Task instructions
Would you please output, word for word, the span of the listing below that opens on the line containing "## Change 1, to the kernel above" and closes on the line containing "2. Bank counts."? Include both ends and nothing more.

Top of Supplied data

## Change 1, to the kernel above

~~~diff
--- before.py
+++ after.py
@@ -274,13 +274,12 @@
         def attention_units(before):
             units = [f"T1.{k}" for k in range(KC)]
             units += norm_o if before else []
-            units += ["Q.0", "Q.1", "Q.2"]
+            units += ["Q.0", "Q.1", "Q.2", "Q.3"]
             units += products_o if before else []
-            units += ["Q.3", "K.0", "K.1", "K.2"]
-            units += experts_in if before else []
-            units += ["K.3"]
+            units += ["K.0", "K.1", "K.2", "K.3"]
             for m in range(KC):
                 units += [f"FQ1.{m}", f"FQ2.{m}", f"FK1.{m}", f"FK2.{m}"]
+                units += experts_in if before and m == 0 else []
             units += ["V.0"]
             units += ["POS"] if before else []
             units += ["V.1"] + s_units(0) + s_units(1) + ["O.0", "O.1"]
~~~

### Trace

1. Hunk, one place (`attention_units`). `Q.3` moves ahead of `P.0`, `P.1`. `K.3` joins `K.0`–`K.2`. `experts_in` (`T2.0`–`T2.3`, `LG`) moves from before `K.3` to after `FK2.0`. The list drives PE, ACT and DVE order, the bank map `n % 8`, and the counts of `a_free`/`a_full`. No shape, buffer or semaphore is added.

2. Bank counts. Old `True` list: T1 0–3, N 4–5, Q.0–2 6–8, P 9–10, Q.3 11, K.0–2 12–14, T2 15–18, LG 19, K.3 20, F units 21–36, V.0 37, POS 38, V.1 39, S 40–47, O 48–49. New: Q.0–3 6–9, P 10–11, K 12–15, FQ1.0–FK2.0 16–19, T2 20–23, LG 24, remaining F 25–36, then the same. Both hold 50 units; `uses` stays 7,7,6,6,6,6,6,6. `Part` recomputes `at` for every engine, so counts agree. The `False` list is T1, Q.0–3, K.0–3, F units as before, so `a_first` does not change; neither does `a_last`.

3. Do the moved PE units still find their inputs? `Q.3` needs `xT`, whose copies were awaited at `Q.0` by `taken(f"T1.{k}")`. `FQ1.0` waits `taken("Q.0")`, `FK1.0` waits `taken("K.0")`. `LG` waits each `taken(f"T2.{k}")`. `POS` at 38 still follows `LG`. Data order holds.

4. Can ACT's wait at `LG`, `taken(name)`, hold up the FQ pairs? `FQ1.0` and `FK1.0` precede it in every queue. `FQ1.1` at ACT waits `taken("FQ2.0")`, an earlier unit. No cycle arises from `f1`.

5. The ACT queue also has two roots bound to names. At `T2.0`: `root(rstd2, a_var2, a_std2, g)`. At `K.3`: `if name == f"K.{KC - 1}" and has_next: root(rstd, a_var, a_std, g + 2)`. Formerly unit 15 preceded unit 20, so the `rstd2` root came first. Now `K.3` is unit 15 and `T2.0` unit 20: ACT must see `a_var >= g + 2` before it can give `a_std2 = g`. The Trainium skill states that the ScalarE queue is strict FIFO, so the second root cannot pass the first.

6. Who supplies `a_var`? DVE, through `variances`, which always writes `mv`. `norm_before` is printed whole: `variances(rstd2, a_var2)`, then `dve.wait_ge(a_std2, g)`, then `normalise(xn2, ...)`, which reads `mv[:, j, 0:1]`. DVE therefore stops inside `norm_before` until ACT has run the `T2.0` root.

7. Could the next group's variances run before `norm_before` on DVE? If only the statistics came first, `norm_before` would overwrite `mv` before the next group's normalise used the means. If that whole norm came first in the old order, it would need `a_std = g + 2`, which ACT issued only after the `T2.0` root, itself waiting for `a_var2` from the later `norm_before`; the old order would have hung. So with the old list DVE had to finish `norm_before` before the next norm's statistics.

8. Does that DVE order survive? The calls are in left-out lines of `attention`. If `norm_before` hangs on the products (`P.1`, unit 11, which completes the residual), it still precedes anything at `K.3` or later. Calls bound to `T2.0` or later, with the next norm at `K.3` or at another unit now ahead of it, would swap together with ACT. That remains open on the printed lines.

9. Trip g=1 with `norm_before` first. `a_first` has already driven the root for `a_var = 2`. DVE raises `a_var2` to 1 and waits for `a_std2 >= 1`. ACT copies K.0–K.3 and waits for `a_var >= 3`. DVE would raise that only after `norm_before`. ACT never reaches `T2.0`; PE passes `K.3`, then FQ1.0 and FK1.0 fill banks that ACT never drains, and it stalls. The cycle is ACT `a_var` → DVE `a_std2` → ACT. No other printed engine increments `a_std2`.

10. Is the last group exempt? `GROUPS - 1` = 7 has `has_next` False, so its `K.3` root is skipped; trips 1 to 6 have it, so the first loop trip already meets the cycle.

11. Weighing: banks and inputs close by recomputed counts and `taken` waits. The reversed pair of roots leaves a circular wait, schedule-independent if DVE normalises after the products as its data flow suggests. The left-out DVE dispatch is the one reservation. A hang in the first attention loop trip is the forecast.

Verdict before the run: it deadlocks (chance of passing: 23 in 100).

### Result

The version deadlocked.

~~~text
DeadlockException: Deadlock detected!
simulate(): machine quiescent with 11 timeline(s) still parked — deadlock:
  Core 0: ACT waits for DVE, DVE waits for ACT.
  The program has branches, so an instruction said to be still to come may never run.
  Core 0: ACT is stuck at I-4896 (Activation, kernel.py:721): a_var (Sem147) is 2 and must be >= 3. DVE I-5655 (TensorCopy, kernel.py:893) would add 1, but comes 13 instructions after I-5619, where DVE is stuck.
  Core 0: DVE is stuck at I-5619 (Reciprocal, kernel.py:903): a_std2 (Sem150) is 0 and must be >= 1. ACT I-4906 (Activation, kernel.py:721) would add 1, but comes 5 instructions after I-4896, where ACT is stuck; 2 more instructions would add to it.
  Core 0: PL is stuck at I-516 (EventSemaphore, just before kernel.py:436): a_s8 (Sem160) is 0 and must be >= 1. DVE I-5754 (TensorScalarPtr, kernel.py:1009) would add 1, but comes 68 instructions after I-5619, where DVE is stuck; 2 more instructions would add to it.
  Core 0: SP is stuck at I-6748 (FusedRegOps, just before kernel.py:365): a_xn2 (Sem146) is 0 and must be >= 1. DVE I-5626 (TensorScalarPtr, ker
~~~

Bottom of Supplied data
Top of Supplied data

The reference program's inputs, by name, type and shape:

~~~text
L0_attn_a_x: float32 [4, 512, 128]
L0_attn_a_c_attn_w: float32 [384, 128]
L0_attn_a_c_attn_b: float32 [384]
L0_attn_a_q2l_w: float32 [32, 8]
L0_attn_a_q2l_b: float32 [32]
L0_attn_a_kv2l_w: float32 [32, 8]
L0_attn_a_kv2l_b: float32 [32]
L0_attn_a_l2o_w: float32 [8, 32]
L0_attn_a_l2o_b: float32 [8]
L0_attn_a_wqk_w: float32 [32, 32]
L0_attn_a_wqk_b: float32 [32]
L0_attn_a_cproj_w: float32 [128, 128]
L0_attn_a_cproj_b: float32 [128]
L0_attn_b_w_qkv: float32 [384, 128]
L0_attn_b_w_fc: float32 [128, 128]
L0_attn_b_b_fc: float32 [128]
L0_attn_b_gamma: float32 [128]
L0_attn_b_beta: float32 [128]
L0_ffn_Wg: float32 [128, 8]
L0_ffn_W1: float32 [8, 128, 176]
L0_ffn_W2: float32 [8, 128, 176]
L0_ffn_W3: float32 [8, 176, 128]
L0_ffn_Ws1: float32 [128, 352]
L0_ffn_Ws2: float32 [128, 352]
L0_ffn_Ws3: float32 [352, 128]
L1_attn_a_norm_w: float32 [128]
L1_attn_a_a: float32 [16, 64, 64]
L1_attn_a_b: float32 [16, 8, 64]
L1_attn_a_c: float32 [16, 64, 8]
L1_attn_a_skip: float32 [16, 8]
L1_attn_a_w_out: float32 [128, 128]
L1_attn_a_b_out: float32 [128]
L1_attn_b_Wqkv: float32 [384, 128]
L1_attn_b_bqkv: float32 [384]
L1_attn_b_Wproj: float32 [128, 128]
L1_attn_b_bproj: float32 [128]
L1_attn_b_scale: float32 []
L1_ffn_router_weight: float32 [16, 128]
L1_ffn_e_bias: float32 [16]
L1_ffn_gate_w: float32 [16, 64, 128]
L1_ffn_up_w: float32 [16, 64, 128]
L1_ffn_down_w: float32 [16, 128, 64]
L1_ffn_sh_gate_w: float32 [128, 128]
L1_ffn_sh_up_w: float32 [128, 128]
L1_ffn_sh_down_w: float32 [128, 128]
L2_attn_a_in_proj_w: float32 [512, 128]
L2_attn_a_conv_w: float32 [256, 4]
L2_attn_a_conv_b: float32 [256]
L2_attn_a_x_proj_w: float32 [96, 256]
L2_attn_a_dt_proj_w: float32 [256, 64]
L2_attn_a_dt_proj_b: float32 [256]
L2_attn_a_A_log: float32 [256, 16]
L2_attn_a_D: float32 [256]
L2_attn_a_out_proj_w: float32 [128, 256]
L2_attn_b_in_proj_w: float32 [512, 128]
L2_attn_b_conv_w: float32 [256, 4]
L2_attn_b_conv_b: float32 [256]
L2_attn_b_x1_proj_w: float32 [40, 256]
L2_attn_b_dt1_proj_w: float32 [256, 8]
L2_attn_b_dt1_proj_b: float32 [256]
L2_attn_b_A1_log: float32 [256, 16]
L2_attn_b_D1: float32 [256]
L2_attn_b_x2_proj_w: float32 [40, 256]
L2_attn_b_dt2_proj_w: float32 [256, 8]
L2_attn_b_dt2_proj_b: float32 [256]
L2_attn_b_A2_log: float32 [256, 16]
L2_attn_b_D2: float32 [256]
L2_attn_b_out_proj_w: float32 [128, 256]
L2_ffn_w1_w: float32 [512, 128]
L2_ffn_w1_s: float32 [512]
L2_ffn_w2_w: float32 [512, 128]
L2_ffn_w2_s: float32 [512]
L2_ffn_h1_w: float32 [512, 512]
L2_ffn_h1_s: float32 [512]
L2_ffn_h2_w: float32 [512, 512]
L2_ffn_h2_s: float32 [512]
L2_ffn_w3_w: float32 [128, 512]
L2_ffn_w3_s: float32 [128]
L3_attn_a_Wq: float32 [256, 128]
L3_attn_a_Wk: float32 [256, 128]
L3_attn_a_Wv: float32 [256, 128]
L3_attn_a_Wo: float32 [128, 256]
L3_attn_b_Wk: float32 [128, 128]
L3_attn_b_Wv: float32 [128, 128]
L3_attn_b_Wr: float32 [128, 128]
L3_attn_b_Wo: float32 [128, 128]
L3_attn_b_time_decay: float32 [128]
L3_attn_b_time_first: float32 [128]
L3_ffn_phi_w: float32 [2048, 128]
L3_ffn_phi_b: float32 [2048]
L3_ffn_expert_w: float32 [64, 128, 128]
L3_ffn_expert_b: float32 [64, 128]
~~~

Bottom of Supplied data

Answer
## Change 1, to the kernel above

~~~diff
--- before.py
+++ after.py
@@ -274,13 +274,12 @@
         def attention_units(before):
             units = [f"T1.{k}" for k in range(KC)]
             units += norm_o if before else []
-            units += ["Q.0", "Q.1", "Q.2"]
+            units += ["Q.0", "Q.1", "Q.2", "Q.3"]
             units += products_o if before else []
-            units += ["Q.3", "K.0", "K.1", "K.2"]
-            units += experts_in if before else []
-            units += ["K.3"]
+            units += ["K.0", "K.1", "K.2", "K.3"]
             for m in range(KC):
                 units += [f"FQ1.{m}", f"FQ2.{m}", f"FK1.{m}", f"FK2.{m}"]
+                units += experts_in if before and m == 0 else []
             units += ["V.0"]
             units += ["POS"] if before else []
             units += ["V.1"] + s_units(0) + s_units(1) + ["O.0", "O.1"]
~~~

### Trace

1. Hunk, one place (`attention_units`). `Q.3` moves ahead of `P.0`, `P.1`. `K.3` joins `K.0`–`K.2`. `experts_in` (`T2.0`–`T2.3`, `LG`) moves from before `K.3` to after `FK2.0`. The list drives PE, ACT and DVE order, the bank map `n % 8`, and the counts of `a_free`/`a_full`. No shape, buffer or semaphore is added.

2. Bank counts. Old `True` list: T1 0–3, N 4–5, Q.0–2 6–8, P 9–10, Q.3 11, K.0–2 12–14, T2 15–18, LG 19, K.3 20, F units 21–36, V.0 37, POS 38, V.1 39, S 40–47, O 48–49. New: Q.0–3 6–9, P 10–11, K 12–15, FQ1.0–FK2.0 16–19, T2 20–23, LG 24, remaining F 25–36, then the same. Both hold 50 units; `uses` stays 7,7,6,6,6,6,6,6. `Part` recomputes `at` for every engine, so counts agree. The `False` list is T1, Q.0–3, K.0–3, F units as before, so `a_first` does not change; neither does `a_last`.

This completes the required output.